Exercise 12. Modify your stack backtrace function to display, for each eip, the function name, source file name, and line number corresponding to that eip.

Add a backtrace command to the kernel monitor, and extend your implementation of mon_backtrace to call debuginfo_eip and print a line for each stack frame of the form:

K> backtrace
Stack backtrace:
ebp f010ff78  eip f01008ae  args 00000001 f010ff8c 00000000 f0110580 00000000
     kern/monitor.c:143: monitor+106
ebp f010ffd8  eip f0100193  args 00000000 00001aac 00000660 00000000 00000000
     kern/init.c:49: i386_init+59
ebp f010fff8  eip f010003d  args 00000000 00000000 0000ffff 10cf9a00 0000ffff
     kern/entry.S:70: <unknown>+0
K>

Each line gives the file name and line within that file of the stack frame’s eip, followed by the name of the function and the offset of the eip from the first instruction of the function (e.g., monitor+106 means the return eip is 106 bytes past the beginning of monitor).

Be sure to print the file and function names on a separate line, to avoid confusing the grading script.

You may find that some functions are missing from the backtrace.
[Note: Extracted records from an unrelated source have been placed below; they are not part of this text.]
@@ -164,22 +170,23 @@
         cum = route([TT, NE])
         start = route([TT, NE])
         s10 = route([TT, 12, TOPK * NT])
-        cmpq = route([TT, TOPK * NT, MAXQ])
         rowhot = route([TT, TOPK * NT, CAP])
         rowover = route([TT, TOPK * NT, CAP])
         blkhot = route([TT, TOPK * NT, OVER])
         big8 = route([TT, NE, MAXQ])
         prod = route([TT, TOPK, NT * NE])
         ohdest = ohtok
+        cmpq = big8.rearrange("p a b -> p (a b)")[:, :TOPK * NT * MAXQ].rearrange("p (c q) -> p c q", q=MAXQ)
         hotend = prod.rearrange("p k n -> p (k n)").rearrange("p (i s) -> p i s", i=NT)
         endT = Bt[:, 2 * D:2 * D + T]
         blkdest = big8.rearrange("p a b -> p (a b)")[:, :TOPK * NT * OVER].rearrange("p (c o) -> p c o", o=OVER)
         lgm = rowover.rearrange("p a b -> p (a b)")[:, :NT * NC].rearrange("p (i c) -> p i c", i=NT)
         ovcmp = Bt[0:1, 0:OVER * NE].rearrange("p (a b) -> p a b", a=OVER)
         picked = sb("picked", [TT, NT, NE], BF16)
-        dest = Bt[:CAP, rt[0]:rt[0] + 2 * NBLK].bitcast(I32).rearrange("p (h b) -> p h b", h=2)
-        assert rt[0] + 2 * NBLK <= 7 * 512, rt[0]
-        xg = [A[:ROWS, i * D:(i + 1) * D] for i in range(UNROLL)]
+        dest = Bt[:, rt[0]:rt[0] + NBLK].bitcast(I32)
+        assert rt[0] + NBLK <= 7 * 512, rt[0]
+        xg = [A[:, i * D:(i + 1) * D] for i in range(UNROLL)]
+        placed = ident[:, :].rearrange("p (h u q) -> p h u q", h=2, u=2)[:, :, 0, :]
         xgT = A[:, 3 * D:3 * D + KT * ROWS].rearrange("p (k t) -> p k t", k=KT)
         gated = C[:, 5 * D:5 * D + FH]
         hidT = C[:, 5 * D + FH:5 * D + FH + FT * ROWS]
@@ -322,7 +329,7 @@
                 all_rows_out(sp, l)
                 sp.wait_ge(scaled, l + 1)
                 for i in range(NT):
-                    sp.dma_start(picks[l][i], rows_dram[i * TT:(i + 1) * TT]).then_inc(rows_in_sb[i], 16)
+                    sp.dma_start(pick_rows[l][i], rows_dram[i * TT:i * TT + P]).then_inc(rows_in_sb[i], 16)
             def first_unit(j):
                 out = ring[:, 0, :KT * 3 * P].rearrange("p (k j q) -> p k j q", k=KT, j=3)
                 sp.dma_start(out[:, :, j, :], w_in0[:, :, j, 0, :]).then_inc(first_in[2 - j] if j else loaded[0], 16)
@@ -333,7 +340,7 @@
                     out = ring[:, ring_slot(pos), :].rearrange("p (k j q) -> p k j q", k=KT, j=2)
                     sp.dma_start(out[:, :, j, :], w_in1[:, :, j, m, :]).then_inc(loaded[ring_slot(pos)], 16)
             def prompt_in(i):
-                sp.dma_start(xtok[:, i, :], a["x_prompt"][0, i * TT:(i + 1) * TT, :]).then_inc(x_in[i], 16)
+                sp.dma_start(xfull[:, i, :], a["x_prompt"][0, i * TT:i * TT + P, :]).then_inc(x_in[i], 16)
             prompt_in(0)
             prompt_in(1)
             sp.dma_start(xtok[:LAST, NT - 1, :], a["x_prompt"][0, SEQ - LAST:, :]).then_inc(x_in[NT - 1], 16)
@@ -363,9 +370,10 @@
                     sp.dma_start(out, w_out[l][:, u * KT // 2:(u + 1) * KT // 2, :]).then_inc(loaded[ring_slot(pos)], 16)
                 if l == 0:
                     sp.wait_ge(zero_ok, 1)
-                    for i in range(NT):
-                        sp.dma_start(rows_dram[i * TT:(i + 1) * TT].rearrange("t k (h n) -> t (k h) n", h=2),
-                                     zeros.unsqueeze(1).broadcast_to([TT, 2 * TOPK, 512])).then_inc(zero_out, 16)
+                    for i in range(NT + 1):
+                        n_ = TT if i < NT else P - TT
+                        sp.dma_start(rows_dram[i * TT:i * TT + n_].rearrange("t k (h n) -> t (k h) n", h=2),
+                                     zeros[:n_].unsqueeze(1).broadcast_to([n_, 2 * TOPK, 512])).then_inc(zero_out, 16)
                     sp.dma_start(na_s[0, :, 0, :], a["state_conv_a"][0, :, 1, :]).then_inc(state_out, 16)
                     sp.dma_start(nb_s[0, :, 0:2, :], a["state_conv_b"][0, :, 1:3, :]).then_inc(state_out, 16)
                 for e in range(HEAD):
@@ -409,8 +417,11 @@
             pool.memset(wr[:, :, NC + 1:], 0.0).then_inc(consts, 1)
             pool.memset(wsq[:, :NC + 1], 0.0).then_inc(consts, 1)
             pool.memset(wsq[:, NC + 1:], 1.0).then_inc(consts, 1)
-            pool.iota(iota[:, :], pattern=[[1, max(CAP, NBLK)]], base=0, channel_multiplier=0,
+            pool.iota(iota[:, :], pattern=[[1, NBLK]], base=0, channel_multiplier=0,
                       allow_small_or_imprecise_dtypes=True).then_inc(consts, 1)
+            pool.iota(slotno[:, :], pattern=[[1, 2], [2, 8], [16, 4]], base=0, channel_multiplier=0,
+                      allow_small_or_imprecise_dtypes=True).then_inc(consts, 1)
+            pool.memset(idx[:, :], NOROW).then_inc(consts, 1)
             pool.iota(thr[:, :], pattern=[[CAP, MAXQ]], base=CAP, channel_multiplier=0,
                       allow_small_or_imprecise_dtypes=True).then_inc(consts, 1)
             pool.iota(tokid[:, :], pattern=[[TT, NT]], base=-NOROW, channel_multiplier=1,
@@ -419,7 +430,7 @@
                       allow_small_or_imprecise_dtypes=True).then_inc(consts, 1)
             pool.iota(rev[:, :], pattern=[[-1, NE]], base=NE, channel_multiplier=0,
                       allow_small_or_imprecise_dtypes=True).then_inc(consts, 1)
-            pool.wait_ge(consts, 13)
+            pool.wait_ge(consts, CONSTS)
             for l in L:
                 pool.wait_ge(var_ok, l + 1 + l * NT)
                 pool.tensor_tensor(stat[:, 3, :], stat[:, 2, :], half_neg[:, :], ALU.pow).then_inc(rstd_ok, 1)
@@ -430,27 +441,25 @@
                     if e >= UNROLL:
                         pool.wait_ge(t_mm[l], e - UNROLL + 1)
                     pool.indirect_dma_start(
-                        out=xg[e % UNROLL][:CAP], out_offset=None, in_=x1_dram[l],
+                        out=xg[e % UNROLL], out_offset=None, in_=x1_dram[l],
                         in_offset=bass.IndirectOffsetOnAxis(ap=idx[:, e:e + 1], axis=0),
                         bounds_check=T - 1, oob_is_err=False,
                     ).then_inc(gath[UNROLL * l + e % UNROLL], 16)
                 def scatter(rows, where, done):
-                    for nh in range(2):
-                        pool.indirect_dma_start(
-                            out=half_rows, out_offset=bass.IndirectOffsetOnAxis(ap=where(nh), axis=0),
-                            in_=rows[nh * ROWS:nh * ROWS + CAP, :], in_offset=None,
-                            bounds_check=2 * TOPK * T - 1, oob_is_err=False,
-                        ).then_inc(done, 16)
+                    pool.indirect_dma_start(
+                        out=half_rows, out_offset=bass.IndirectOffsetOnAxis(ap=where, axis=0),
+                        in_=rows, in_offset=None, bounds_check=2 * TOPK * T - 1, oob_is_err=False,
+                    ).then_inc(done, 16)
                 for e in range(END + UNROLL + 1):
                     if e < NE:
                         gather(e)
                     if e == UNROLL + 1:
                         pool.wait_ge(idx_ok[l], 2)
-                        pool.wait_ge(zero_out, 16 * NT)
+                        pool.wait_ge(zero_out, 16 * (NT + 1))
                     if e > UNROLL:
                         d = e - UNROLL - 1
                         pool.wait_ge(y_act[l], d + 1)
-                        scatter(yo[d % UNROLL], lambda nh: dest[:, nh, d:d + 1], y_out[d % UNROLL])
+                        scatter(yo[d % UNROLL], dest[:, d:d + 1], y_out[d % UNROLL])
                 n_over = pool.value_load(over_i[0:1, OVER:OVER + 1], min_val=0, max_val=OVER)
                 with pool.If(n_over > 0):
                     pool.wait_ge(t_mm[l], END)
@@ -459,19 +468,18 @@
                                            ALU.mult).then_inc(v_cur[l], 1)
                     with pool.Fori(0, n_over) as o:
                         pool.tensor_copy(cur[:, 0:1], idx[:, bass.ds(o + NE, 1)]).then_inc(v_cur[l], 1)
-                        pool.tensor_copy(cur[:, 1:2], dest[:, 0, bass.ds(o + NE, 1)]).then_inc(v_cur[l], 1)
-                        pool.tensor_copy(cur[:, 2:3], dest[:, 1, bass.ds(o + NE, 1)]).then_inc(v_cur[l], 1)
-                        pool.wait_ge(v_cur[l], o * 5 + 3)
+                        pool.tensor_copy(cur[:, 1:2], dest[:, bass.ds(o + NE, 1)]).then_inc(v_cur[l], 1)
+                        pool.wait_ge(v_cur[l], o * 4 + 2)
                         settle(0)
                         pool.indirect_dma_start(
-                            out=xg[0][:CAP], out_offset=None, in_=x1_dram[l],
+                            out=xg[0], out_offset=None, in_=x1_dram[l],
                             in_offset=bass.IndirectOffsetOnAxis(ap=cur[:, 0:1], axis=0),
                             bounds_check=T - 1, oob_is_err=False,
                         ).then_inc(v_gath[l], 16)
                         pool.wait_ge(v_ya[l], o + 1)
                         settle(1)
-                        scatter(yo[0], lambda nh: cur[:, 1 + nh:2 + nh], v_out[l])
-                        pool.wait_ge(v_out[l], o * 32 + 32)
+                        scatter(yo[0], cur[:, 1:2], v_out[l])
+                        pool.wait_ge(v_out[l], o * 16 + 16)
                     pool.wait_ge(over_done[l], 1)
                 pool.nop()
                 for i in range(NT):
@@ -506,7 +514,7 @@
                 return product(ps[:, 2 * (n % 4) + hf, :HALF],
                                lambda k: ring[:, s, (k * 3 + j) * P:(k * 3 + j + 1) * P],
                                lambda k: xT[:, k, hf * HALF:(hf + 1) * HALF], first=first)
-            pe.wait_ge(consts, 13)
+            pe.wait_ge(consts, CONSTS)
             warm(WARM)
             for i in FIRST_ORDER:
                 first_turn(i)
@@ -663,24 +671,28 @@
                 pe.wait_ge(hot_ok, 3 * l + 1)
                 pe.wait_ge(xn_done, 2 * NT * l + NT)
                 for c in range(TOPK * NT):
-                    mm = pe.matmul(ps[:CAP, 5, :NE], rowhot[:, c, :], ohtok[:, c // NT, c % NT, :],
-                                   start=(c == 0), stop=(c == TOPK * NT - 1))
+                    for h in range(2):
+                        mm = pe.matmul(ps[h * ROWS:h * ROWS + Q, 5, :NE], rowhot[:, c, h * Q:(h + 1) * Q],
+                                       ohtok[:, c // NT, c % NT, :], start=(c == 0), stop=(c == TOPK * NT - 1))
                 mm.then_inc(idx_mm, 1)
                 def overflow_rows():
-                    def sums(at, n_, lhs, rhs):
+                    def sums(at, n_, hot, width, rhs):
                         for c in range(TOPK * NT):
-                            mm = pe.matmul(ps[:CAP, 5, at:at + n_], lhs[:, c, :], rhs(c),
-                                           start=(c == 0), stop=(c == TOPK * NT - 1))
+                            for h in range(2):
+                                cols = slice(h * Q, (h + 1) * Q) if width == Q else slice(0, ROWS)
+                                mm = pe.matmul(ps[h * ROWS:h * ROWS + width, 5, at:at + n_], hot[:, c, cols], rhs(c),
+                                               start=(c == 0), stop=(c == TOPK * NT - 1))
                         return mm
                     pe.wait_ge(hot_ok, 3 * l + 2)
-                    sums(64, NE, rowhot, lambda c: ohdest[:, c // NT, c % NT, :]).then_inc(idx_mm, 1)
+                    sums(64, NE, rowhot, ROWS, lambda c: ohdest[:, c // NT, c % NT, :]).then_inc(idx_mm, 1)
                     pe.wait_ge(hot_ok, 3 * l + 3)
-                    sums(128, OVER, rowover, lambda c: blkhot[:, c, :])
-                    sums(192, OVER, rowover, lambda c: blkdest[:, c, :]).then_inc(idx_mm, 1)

For example, you will probably see a call to monitor() but not to runcmd(). This is because the compiler in-lines some function calls. Other optimizations may cause you to see unexpected line numbers. If you get rid of the -O2 from GNUMakefile, the backtraces may make more sense (but your kernel will run more slowly).

本次练习的描述如上, 主要需要我们做这么一件事情. 编写一个 backtrace 函数(命令). 让我们能够在命令行通过 backtrace 命令来显示出当前栈帧的情况. 这对于调试是很有帮助的. 该 traceback 主要会输出执行到指令调用的文件, 行号, 函数名等信息, 很像 gdb 里的 where 指令.

我们首先, 最好把 GNUMakefile 文件里的编译优化选项设置为 -O0 来禁止优化, 为了防止我们一些函数名, 大部分是 __inline__ 的被优化掉.

其次, 阅读文件 kern/kdebug.c. 里边主要是有这么两个函数

    
static void stab_binsearch(const struct Stab *stabs, int *region_left, int *region_right,
        int type, uintptr_t addr);

// debuginfo_eip(addr, info)
//
//	Fill in the 'info' structure with information about the specified
//	instruction address, 'addr'.  Returns 0 if information was found, and
//	negative if not.  But even if it returns negative it has stored some
//	information into '*info'.
//
int debuginfo_eip(uintptr_t addr, struct Eipdebuginfo *info);

1
debuginfo_eip
的函数看起来很简单, 也比较好理解. 传入参数 addr 即是需要查询的指令的地址(eip). 返回的信息则存入info中.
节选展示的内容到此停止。